Медленно шла Анька по лестнице, медленно шла по коридору к своей палате. Возле поста столкнулась Анька с заплаканной Лидой. Лида стояла рядом с Дорой и вытирала слёзы взятым на посту белым вафельным полотенцем.
— А вы чего плачете, Лидия Георгиевна? Это же не ваша смена была? — спросила Анька.
За вас, дураков, просить ходила! — ответила за Лиду Дора. — Вы-то домой поедете, а Стёпка куда?

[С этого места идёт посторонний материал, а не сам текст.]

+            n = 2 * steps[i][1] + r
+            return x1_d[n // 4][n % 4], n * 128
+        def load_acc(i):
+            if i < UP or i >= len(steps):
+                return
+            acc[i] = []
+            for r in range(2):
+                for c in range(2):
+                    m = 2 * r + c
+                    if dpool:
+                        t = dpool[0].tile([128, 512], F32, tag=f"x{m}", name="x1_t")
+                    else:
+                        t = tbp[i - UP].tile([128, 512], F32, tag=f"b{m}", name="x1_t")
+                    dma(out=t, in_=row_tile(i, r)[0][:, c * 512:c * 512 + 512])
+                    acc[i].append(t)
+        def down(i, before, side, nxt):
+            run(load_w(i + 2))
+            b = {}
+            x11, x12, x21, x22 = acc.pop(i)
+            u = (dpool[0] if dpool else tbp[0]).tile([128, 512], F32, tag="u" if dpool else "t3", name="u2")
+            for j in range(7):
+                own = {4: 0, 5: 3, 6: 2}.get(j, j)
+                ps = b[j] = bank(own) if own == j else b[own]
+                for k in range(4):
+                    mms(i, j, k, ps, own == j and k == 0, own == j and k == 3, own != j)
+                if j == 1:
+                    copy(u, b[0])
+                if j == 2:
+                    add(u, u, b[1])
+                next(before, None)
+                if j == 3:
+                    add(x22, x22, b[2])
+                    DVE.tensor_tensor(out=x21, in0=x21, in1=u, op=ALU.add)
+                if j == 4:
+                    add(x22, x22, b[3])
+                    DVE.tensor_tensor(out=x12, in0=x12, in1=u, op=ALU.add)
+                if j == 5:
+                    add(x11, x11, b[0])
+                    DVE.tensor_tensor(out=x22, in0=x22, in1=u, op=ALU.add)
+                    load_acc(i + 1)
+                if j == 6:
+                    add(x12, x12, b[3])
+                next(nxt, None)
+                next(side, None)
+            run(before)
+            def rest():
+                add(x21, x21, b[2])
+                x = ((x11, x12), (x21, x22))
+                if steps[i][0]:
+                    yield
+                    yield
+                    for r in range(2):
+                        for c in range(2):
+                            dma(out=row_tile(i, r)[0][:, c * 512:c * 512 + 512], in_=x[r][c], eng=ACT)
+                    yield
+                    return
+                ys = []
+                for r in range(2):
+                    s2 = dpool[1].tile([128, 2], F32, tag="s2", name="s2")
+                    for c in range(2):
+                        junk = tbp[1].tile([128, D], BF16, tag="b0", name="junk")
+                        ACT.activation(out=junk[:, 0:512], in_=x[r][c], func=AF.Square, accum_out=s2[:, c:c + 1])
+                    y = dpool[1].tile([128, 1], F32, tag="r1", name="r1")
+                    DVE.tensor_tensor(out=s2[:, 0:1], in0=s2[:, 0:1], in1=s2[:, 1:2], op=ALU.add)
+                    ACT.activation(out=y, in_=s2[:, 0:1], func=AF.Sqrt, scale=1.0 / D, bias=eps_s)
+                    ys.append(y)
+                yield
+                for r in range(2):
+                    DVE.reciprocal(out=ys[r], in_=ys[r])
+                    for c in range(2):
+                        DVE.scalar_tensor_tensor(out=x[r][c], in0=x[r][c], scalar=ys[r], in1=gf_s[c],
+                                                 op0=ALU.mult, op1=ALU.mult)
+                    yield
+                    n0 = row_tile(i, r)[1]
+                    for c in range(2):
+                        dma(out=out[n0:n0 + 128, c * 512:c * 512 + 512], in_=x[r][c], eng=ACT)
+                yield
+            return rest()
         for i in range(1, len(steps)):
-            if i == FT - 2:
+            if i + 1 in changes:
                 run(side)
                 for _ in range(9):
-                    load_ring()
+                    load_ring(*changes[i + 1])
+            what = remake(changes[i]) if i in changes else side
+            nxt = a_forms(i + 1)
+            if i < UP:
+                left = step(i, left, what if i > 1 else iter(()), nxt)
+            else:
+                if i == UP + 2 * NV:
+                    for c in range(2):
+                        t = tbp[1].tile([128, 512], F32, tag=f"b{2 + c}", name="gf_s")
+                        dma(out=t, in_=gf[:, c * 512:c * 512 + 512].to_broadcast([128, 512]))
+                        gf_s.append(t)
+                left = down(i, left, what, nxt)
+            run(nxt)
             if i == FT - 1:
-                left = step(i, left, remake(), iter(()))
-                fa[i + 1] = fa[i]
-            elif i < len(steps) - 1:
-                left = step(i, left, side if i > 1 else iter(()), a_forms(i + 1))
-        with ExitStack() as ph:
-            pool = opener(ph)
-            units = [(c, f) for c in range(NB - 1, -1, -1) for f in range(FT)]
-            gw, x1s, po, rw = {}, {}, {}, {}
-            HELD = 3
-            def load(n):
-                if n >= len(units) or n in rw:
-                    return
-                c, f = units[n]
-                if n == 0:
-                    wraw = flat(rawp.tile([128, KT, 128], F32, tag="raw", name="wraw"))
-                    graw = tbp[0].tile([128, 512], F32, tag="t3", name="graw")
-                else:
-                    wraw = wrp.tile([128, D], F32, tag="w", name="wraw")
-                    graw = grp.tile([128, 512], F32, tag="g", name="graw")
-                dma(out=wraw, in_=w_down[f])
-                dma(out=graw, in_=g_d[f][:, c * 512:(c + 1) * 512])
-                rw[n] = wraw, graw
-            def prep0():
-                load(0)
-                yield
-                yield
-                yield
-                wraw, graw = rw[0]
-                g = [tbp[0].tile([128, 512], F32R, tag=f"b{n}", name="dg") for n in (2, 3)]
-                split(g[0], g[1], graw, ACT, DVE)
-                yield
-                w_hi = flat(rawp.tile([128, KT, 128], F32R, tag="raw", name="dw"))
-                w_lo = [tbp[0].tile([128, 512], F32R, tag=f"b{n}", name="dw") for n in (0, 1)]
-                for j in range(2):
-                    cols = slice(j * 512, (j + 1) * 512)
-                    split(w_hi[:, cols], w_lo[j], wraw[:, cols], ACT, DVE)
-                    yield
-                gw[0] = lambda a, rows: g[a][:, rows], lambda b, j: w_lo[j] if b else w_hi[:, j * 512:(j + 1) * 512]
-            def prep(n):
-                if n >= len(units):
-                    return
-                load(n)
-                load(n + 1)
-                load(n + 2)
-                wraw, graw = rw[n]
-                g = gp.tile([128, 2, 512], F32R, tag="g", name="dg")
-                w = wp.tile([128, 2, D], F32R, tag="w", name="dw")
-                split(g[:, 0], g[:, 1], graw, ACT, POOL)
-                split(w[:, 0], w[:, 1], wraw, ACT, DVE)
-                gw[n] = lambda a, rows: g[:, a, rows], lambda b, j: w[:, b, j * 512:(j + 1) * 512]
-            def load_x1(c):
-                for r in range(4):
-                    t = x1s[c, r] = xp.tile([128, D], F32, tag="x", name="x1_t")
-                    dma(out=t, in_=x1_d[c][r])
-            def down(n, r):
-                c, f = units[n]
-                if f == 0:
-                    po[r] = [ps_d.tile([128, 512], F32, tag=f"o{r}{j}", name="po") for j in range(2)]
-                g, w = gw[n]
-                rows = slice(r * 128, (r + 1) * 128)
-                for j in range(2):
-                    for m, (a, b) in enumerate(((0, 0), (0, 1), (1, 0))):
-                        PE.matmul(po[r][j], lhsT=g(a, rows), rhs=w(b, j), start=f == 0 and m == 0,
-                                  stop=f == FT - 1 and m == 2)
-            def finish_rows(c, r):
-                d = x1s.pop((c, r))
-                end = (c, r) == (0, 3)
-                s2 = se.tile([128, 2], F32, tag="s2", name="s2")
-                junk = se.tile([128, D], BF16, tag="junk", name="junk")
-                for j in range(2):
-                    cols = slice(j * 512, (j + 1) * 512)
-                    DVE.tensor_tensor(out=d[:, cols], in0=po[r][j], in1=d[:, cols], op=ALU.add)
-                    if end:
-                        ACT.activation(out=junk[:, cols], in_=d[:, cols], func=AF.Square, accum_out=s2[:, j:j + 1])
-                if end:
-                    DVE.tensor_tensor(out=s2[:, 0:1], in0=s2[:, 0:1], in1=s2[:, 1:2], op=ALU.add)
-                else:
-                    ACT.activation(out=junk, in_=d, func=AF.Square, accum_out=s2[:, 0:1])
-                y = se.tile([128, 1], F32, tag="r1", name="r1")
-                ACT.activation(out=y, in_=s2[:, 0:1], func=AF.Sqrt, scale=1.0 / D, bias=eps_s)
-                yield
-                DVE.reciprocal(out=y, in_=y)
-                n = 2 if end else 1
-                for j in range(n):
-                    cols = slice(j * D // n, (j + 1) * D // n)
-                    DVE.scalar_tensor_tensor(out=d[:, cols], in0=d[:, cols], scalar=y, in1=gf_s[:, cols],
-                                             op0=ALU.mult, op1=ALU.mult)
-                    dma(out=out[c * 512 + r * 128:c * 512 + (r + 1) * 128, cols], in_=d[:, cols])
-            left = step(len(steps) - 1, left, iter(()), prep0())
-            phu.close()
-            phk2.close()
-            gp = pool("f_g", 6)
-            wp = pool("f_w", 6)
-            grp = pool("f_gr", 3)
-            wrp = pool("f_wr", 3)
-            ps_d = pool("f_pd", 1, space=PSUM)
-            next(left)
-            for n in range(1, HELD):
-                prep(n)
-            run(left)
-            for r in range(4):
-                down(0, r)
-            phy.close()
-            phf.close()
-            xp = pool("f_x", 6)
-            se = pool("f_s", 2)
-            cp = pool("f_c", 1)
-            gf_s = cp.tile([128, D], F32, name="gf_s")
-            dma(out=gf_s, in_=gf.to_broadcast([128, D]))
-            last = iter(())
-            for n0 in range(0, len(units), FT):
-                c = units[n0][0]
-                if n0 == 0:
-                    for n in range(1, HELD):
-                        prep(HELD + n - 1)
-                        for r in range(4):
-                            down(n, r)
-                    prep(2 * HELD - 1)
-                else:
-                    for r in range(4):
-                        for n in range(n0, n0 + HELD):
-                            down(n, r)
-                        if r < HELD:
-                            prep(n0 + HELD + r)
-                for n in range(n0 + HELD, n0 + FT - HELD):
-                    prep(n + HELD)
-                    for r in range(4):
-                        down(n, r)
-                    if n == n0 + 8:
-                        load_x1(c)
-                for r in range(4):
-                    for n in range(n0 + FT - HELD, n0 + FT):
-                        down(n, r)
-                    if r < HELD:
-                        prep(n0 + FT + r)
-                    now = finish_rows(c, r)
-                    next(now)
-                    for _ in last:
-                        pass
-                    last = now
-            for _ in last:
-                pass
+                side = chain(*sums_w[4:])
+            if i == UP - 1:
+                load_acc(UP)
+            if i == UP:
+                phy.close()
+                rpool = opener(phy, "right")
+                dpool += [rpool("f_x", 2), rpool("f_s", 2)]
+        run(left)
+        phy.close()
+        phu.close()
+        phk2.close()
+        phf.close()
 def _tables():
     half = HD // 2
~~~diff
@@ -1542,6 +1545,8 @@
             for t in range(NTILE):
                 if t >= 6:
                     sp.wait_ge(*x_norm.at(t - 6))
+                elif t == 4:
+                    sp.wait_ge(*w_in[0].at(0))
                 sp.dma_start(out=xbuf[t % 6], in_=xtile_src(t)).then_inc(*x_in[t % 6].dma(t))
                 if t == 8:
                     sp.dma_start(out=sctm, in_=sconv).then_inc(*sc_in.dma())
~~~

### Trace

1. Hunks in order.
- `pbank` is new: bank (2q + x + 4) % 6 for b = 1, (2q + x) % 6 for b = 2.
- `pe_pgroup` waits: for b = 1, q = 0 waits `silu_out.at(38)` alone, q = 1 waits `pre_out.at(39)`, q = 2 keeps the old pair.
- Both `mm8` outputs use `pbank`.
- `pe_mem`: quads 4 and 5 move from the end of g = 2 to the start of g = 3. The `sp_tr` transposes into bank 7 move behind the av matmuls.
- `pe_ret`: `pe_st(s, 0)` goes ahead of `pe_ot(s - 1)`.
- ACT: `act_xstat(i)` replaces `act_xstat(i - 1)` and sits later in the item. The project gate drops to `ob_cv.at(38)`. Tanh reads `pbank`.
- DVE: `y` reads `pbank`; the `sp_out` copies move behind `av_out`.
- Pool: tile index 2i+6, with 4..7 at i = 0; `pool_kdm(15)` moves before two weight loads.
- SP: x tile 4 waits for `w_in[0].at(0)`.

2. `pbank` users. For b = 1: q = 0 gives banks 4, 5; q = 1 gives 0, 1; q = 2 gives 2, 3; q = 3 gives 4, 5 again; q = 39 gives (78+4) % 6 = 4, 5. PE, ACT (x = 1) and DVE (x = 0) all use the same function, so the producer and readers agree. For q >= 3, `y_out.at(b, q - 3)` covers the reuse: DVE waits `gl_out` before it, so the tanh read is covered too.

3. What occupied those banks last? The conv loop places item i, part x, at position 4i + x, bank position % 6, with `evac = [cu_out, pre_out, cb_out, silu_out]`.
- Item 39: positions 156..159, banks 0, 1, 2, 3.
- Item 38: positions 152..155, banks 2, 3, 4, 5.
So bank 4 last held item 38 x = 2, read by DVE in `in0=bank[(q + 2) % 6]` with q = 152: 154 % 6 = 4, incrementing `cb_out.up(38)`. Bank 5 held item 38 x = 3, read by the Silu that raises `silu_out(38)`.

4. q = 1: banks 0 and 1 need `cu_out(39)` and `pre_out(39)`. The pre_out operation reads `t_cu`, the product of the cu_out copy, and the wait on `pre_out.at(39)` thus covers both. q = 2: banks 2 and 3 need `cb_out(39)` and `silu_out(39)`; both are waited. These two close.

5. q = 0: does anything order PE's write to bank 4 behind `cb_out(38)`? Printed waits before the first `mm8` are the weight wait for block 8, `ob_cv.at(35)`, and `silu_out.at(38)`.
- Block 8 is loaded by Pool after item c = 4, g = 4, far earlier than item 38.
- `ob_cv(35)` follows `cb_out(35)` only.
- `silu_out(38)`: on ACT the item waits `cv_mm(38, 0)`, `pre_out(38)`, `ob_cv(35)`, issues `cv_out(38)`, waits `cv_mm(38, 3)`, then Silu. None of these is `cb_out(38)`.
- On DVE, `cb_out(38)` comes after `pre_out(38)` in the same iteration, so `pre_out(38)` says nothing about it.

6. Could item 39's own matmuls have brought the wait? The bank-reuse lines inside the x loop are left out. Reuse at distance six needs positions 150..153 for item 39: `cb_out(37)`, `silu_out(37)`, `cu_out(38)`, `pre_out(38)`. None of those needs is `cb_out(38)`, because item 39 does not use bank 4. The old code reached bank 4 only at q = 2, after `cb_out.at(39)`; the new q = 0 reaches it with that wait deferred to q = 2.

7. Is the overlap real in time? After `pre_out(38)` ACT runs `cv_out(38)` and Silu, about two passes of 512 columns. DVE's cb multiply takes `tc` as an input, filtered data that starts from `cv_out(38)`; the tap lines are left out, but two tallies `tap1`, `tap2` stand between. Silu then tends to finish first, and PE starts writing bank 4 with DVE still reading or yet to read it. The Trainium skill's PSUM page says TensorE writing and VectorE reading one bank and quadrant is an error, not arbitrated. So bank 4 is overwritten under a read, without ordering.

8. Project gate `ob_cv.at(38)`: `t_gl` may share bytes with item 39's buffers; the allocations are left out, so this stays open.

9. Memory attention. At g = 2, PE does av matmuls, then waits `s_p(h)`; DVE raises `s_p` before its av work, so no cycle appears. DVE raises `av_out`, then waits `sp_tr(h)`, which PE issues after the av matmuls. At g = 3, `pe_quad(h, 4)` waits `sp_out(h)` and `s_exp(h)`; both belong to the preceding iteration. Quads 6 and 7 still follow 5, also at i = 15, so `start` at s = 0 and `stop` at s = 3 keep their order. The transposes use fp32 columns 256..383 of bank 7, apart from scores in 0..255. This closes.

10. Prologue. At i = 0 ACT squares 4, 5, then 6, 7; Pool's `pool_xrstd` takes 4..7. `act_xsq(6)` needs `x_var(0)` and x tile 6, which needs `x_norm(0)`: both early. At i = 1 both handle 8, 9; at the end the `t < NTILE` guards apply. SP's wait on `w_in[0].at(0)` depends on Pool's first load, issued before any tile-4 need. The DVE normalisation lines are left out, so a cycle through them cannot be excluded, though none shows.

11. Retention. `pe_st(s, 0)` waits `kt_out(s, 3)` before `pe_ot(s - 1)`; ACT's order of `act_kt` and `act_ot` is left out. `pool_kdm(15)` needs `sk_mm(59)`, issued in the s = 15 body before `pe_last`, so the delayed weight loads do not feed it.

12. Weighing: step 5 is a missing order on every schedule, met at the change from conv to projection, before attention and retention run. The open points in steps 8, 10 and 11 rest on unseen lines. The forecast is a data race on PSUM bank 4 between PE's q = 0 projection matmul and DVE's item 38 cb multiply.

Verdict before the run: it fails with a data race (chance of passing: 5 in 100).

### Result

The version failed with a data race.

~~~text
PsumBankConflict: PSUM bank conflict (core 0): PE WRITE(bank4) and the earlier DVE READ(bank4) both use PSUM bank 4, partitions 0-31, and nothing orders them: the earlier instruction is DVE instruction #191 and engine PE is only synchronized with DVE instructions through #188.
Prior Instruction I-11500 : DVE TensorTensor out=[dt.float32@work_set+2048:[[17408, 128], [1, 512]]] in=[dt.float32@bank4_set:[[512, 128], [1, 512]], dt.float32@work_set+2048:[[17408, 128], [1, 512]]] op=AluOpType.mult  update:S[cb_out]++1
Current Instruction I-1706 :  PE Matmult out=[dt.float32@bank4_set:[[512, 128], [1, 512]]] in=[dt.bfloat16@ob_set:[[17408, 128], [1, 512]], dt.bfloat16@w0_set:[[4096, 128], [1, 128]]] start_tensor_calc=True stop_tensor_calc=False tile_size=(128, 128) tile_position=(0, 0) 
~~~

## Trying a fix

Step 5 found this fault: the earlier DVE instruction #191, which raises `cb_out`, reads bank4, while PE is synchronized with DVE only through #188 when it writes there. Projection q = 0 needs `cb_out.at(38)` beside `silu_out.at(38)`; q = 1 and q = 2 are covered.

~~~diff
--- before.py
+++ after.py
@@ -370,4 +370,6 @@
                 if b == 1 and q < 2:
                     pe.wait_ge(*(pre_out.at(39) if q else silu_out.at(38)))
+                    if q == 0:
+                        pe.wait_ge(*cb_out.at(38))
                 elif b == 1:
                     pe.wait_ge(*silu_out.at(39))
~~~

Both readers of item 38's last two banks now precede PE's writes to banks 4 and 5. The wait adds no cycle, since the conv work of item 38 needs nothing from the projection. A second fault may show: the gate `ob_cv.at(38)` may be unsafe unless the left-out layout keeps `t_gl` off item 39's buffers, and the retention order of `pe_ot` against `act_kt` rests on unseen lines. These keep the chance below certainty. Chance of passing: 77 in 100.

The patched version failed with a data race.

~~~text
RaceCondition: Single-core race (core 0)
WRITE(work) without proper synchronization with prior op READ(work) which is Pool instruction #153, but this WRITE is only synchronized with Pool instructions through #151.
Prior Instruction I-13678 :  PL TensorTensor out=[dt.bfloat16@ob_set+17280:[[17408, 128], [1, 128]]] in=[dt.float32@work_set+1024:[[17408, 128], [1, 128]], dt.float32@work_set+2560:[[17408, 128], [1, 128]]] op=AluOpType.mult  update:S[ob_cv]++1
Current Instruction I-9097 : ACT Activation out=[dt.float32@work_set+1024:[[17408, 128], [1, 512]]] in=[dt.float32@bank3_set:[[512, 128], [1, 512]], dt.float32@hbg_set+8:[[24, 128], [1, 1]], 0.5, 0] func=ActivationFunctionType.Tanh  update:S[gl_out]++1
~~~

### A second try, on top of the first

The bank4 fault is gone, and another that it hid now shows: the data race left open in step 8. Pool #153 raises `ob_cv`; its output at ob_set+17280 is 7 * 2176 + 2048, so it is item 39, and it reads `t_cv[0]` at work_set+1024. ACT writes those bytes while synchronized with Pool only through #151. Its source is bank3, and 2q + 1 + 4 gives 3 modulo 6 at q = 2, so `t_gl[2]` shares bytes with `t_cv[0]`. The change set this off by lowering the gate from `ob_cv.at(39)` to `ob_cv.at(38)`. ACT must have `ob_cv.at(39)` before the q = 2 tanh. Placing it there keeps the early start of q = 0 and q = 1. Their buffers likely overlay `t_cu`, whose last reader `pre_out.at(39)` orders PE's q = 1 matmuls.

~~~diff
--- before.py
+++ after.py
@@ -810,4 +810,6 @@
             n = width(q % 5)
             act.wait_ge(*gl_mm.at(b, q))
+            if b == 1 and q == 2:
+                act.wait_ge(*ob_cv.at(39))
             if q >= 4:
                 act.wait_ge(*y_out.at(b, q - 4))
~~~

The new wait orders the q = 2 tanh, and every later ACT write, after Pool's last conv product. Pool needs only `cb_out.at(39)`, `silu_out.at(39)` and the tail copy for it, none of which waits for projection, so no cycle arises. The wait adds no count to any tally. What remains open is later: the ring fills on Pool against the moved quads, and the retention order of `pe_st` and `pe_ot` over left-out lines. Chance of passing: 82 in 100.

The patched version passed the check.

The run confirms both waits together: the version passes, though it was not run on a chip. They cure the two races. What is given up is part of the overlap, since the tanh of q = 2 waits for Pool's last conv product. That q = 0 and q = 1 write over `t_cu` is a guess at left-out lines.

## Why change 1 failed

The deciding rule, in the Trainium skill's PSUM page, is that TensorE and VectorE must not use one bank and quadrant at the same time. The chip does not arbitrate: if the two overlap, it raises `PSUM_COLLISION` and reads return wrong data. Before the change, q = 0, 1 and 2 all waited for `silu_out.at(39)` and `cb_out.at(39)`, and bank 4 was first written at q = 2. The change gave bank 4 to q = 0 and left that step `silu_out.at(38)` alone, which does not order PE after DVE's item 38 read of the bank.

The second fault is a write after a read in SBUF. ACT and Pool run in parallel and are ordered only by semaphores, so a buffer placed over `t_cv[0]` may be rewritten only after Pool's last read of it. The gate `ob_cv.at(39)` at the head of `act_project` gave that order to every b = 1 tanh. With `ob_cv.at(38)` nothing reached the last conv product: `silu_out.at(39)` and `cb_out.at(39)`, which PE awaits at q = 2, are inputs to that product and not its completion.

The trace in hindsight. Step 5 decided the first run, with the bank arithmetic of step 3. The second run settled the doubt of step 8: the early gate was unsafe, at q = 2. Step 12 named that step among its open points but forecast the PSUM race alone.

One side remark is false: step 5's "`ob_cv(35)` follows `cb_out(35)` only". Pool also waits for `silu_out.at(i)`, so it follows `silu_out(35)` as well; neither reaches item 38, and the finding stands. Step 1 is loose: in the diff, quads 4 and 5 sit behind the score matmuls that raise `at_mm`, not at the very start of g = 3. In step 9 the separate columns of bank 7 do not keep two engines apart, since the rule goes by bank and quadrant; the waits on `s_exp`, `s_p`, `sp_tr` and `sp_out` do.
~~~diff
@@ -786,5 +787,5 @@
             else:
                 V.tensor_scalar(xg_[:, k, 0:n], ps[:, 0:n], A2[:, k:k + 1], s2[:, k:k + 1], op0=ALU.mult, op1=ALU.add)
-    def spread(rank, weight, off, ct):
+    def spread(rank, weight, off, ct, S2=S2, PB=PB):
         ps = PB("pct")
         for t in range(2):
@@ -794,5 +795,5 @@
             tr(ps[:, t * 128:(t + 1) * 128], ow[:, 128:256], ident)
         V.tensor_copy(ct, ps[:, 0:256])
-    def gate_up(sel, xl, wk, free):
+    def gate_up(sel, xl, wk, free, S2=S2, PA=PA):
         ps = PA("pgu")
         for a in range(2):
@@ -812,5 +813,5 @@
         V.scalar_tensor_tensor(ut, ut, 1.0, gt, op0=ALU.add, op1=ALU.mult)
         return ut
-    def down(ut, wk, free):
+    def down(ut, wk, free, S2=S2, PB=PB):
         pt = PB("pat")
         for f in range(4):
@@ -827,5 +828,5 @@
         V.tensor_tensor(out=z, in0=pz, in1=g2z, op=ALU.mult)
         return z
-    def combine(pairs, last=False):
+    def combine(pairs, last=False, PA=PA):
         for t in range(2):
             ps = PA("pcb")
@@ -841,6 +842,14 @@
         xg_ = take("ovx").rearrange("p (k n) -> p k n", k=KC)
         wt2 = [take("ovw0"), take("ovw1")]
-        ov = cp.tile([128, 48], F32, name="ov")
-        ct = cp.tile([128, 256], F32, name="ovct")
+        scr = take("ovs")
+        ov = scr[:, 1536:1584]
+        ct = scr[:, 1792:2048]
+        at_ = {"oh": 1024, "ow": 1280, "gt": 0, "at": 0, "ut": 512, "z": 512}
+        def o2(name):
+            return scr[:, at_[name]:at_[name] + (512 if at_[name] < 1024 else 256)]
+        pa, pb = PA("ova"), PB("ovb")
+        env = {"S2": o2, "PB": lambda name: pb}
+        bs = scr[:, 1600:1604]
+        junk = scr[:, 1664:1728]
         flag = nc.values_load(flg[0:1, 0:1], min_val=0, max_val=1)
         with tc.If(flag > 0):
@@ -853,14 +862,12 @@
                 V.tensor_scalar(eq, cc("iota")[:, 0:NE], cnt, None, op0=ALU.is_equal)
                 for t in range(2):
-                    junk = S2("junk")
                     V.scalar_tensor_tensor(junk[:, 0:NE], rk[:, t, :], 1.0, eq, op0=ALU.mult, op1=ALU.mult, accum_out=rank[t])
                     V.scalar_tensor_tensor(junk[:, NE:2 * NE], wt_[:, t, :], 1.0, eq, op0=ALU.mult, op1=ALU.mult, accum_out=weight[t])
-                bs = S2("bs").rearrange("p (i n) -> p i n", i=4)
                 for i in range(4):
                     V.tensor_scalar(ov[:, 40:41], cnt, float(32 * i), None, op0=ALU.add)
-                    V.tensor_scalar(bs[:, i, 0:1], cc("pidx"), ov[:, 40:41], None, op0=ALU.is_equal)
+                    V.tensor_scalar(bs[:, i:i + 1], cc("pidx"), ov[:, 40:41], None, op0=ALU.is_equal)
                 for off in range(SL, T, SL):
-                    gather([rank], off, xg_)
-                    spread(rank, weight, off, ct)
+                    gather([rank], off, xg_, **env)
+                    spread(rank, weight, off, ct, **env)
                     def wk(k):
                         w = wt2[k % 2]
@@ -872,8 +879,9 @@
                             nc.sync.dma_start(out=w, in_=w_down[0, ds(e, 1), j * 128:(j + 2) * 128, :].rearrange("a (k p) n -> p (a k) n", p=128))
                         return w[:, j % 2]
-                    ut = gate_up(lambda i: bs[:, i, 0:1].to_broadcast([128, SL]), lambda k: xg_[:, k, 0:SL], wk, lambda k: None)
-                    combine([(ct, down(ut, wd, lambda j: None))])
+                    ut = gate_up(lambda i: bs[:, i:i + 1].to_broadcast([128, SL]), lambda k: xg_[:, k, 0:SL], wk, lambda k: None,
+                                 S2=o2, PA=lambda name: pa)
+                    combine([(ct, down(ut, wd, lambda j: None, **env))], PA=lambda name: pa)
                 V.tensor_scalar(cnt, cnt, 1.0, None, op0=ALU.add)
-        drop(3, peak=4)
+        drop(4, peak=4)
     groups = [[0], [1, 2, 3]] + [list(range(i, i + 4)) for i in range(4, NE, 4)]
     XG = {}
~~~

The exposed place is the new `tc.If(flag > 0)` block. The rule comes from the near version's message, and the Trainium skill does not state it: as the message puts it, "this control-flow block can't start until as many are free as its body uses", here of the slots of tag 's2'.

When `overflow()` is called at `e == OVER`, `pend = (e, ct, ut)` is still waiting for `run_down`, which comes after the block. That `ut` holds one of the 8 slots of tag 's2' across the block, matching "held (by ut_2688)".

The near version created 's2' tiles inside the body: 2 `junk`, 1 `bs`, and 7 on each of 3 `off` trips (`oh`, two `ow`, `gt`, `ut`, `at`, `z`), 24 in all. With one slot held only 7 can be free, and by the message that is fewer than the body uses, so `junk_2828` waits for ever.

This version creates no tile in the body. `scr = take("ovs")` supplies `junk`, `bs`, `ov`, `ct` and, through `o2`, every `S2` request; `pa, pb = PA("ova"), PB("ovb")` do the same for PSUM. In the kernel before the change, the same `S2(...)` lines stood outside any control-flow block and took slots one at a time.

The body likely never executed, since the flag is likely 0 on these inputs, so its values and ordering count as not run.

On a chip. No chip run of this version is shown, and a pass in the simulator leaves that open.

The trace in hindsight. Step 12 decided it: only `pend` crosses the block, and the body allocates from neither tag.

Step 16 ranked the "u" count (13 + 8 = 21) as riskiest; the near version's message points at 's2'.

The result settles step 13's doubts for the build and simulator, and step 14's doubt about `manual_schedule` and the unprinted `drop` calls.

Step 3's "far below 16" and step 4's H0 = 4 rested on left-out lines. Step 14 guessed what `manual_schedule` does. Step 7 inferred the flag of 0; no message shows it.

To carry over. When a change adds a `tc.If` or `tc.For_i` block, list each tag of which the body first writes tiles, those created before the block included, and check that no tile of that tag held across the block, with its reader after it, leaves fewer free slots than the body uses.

До этих пор только Дора знала, что Лида хотела усыновить Стёпку. Теперь же пришлось открыть эту тайну Яро-славцеву — в надежде, что он сумеет сохранить её до поры, до времени, пока всё было так неясно с этим усыновлением.
Дора посмотрела на Аньку и, погодя немного, более мягко добавила:
— Иди, не мучайся. Мы за вас ходили просить. За всех.
На тумбочке Аньку ждала записка на тетрадном листике, сложенном вчетверо.
«Аня, давай встретимся у нас в палате после ужина. Джемали». Стукнуло сердце Аньки, сжалось. Она получила первую в своей жизни такую записку. Ей нравился Джем, но она и помыслить не могла, что может быть тоже влюблённой, как Наденька, или как Светка из десятого. И вот… В такой момент, когда она сама была противна себе! Джем… Джем… Спасибо, Джем.
На веранде все ждали, что будет дальше. Томительно тянулись минуты, часы. Странное дело — Анька уже не плакала и вообще, была более-менее спокойна. Внутри у неё всё уже было решено.